A cache of Ruston, Hornsby and other agricultural postcards, discovered during the clearance of the estate of Bob Curry one of the great Grantham collectors, rank as some of the finest ever seen at the Grantham Auction Rooms.
Found a day after the Council confirmed the demolition of the former Ruston building in Lincoln (it would have made a fantastic swimming baths and ice rink) they help illustrate the range of products produced and the importance of these industrial heavyweights.
As these buildings disappear, so does the legacy of what they represented. The result of The Great War would have been in question without these powerhouses and other local factories such as William Foster.
The cards were produced to advertise the steam engines, tractors and agricultural items to potential clients. They predate the merger between Ruston’s and Richard Hornsby in 1918 and were made in the later era of the original Ruston factory established by Proctor and Burton who joined forces with Joseph Ruston in 1857.

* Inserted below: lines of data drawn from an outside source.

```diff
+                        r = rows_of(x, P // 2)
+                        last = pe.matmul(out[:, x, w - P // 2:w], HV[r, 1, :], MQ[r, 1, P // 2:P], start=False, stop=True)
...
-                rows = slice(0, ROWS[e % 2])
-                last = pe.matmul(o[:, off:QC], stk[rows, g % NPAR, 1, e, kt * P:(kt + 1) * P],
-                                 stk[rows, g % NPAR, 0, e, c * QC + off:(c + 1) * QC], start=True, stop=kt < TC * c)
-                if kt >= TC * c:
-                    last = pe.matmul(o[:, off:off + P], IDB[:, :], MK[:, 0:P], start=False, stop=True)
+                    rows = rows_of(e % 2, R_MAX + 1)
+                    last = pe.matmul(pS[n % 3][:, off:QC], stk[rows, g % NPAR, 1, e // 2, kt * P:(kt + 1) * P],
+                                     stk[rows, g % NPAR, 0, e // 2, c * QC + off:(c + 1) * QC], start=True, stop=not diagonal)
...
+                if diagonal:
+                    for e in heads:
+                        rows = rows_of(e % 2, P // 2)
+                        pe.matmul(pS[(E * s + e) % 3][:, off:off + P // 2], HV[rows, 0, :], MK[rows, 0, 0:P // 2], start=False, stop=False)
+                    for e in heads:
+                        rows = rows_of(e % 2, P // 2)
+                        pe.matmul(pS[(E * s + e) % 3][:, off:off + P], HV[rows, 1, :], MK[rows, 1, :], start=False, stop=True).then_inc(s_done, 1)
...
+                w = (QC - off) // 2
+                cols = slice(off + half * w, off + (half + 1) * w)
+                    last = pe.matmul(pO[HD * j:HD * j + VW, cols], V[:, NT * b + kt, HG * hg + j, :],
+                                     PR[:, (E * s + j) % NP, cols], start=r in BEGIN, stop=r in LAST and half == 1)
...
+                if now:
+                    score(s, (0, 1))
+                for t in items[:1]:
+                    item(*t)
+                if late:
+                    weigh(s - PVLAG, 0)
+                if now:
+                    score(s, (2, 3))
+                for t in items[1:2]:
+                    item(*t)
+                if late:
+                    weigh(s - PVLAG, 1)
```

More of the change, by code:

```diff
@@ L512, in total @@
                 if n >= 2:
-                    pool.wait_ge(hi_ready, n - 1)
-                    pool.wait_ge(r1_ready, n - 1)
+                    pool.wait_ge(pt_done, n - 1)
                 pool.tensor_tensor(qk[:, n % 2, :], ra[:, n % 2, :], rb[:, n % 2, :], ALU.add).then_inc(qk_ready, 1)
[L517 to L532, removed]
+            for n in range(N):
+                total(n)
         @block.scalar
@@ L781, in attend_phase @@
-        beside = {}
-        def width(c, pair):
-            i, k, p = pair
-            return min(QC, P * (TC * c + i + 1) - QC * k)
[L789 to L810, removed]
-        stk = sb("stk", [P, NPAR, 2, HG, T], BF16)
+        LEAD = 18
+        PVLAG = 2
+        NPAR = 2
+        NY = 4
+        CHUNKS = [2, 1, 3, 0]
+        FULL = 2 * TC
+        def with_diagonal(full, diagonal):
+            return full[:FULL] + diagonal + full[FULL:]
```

Some show soldiers on various implements, steam engines and threshing machines illustrating their use. A navy crane highlights the range of objects Ruston produced.

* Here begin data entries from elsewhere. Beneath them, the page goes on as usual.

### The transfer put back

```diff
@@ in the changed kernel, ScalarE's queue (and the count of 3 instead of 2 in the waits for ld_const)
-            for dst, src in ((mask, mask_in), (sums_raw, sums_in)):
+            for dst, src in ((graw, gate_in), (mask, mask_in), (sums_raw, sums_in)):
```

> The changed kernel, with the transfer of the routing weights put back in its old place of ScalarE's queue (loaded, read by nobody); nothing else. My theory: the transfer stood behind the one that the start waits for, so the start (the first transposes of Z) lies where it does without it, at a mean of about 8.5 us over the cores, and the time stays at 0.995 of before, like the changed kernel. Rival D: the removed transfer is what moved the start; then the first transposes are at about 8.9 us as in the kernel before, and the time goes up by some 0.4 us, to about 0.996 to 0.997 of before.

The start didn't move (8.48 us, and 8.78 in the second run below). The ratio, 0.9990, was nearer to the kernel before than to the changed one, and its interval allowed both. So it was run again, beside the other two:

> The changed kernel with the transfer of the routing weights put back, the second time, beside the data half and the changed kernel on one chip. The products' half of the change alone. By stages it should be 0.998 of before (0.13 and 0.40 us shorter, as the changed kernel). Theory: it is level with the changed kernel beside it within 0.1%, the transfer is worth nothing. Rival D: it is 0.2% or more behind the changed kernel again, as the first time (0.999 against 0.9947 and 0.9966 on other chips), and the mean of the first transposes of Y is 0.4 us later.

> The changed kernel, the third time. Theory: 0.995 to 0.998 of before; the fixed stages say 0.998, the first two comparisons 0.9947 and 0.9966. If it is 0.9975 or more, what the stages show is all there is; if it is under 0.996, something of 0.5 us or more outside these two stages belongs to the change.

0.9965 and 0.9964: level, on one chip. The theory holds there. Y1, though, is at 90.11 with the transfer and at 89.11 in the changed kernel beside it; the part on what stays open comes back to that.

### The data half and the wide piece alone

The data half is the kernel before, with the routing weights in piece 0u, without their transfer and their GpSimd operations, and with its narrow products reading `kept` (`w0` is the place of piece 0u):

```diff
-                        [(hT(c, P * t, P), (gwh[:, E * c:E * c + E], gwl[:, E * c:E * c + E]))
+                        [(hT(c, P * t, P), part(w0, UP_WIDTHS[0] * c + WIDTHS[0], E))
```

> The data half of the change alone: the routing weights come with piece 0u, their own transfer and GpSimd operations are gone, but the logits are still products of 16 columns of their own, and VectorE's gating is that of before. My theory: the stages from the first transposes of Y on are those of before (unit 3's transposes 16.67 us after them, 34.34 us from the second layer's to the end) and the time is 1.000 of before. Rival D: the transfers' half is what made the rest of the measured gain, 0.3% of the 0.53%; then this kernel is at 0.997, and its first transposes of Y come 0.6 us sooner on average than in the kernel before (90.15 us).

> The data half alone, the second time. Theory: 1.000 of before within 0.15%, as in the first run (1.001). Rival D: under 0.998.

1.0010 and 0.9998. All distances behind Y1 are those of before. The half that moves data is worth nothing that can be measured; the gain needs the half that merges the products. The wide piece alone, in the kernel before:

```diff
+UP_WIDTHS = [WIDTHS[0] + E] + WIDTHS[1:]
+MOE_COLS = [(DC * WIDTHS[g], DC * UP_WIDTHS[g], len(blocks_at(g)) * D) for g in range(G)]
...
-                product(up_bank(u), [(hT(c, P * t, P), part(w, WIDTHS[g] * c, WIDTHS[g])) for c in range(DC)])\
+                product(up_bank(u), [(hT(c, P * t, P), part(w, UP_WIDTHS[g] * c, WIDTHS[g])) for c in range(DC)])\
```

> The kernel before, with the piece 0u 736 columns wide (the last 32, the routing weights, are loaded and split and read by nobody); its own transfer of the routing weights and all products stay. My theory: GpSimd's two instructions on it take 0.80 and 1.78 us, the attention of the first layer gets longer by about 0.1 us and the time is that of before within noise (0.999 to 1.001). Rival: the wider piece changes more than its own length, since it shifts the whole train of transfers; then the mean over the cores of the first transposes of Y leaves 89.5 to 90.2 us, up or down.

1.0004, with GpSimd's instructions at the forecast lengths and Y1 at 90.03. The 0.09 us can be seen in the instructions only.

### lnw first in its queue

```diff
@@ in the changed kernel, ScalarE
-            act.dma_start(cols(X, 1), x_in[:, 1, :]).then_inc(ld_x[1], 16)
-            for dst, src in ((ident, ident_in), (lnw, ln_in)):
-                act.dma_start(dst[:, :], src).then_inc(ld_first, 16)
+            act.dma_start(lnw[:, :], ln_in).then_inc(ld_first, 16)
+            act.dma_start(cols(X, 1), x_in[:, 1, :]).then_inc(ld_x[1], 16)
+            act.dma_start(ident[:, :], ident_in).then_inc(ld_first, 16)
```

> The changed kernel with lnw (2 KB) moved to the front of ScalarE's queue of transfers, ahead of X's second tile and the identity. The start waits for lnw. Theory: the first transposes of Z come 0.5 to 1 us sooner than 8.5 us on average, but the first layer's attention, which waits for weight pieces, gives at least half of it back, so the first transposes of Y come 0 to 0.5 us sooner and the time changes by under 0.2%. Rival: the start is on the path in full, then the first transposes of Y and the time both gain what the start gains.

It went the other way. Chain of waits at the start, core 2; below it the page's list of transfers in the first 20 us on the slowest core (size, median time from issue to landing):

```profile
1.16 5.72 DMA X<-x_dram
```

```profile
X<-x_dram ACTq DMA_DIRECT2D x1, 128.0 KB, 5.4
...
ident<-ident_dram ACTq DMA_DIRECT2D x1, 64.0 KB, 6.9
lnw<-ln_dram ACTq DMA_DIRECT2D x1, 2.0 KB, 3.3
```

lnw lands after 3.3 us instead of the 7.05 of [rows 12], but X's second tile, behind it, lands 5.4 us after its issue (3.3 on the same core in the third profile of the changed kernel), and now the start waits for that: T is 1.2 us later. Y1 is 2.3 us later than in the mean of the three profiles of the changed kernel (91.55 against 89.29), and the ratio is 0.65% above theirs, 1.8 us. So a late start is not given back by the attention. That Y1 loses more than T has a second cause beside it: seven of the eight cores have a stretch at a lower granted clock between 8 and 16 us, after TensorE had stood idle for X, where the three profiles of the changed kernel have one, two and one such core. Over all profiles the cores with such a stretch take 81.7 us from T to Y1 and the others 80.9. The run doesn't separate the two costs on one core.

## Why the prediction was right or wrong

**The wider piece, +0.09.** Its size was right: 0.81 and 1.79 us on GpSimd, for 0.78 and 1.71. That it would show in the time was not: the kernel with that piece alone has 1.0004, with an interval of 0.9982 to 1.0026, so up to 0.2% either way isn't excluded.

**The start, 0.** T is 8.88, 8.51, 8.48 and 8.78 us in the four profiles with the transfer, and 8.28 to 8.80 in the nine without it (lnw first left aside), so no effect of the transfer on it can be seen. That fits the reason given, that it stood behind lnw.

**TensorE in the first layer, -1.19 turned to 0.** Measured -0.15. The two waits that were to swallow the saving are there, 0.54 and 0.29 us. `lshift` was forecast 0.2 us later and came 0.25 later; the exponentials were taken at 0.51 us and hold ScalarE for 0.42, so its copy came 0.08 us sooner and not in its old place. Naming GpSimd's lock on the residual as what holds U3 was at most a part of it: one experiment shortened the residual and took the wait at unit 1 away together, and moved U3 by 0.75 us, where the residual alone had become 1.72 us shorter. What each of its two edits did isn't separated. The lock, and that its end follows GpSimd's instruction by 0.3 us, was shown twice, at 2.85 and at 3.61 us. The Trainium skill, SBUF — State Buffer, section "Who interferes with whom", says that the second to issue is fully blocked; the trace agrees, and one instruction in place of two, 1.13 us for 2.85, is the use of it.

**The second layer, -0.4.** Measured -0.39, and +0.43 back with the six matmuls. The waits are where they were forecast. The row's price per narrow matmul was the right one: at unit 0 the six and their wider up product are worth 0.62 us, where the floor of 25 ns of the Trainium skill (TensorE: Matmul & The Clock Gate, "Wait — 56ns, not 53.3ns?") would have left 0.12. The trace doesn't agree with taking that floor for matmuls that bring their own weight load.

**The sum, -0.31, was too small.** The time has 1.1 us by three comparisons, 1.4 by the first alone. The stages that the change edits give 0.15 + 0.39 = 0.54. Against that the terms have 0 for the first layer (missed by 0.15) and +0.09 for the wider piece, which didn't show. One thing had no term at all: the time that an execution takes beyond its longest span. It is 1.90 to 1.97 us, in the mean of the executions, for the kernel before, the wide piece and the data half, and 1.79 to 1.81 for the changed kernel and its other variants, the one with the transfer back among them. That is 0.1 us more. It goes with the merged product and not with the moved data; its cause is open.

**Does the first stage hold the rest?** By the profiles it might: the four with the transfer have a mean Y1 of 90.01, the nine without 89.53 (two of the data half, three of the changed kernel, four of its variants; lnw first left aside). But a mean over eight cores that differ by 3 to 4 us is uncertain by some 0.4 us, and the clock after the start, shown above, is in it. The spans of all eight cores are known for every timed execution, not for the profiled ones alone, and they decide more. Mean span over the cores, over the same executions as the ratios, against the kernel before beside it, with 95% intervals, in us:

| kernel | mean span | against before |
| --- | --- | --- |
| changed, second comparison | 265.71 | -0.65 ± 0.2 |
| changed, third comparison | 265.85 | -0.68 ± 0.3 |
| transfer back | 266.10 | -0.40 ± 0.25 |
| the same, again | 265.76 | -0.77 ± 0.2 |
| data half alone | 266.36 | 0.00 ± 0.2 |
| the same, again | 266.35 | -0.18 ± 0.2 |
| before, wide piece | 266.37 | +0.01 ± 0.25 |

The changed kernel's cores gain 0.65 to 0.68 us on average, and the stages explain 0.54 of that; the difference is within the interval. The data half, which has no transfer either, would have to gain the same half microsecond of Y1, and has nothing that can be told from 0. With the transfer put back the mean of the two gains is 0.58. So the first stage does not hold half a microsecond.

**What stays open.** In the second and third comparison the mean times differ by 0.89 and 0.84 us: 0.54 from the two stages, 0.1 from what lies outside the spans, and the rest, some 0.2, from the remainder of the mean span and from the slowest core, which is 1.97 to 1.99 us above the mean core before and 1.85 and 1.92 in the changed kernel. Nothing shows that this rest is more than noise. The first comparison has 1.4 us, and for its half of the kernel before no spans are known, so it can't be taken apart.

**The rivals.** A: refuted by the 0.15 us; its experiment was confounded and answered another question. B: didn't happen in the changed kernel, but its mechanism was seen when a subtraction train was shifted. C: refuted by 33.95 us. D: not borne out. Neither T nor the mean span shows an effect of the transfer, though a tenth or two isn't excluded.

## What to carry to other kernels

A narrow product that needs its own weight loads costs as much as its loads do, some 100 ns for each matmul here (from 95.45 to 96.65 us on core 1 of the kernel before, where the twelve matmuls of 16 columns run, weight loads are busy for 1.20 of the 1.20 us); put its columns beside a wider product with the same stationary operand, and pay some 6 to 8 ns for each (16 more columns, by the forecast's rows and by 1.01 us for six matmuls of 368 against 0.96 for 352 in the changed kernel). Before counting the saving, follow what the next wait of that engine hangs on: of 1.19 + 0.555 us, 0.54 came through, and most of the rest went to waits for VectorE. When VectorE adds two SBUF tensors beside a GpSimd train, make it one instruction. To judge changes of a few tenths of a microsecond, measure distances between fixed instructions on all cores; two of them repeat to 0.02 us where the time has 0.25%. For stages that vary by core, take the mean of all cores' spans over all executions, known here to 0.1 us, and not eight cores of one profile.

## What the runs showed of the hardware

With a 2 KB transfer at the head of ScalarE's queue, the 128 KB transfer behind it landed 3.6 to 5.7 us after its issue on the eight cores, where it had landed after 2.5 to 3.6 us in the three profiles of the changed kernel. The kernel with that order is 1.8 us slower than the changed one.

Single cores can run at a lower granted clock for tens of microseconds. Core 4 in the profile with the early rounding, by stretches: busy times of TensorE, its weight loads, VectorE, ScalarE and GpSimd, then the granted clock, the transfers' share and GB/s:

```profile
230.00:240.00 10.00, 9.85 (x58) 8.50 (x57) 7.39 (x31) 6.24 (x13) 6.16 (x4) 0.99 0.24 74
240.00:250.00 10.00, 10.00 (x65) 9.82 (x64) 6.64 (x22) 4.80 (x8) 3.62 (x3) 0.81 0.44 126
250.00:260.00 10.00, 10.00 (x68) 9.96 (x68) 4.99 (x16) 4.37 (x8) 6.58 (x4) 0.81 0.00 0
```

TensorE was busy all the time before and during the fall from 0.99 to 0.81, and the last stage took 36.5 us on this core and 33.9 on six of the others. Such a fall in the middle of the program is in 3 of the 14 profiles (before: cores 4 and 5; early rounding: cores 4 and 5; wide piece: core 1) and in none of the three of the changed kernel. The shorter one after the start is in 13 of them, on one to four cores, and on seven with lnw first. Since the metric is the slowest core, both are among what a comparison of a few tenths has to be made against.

Add to these an exceptionally rare postcard, illustrating the Grantham firm of Richard Hornsby. Established in 1828 until the merger in 1918, they became world famous for heavy oil engines and the development of the Hornsby-Akroyd oil engine with Herbert Akroyd Stewart (born 1864). This card shows Hornsby at an oil engine stand at an agricultural show.
Ruston were world leaders in advertising this was enhanced with the Hornsby merger, producing the Palm Tree and other advertising signs and a huge array of guides, booklets, ephemera and posters to establish their name as a global leader, but postcards for both firms pre-merger are rare and desirable.
Scarcer still are the smaller stand cards of Tom Evans Newtown and Jas Ward & Co, Horncastle. They tick many boxes of what constitutes desirability: unusual images, with people in them, showing industrial engines from some of the best known makers and all from the very early 20th century: all in all it is a fabulous collection and one which needs to be cherished to preserve the great names in Lincolnshire’s industrial heritage.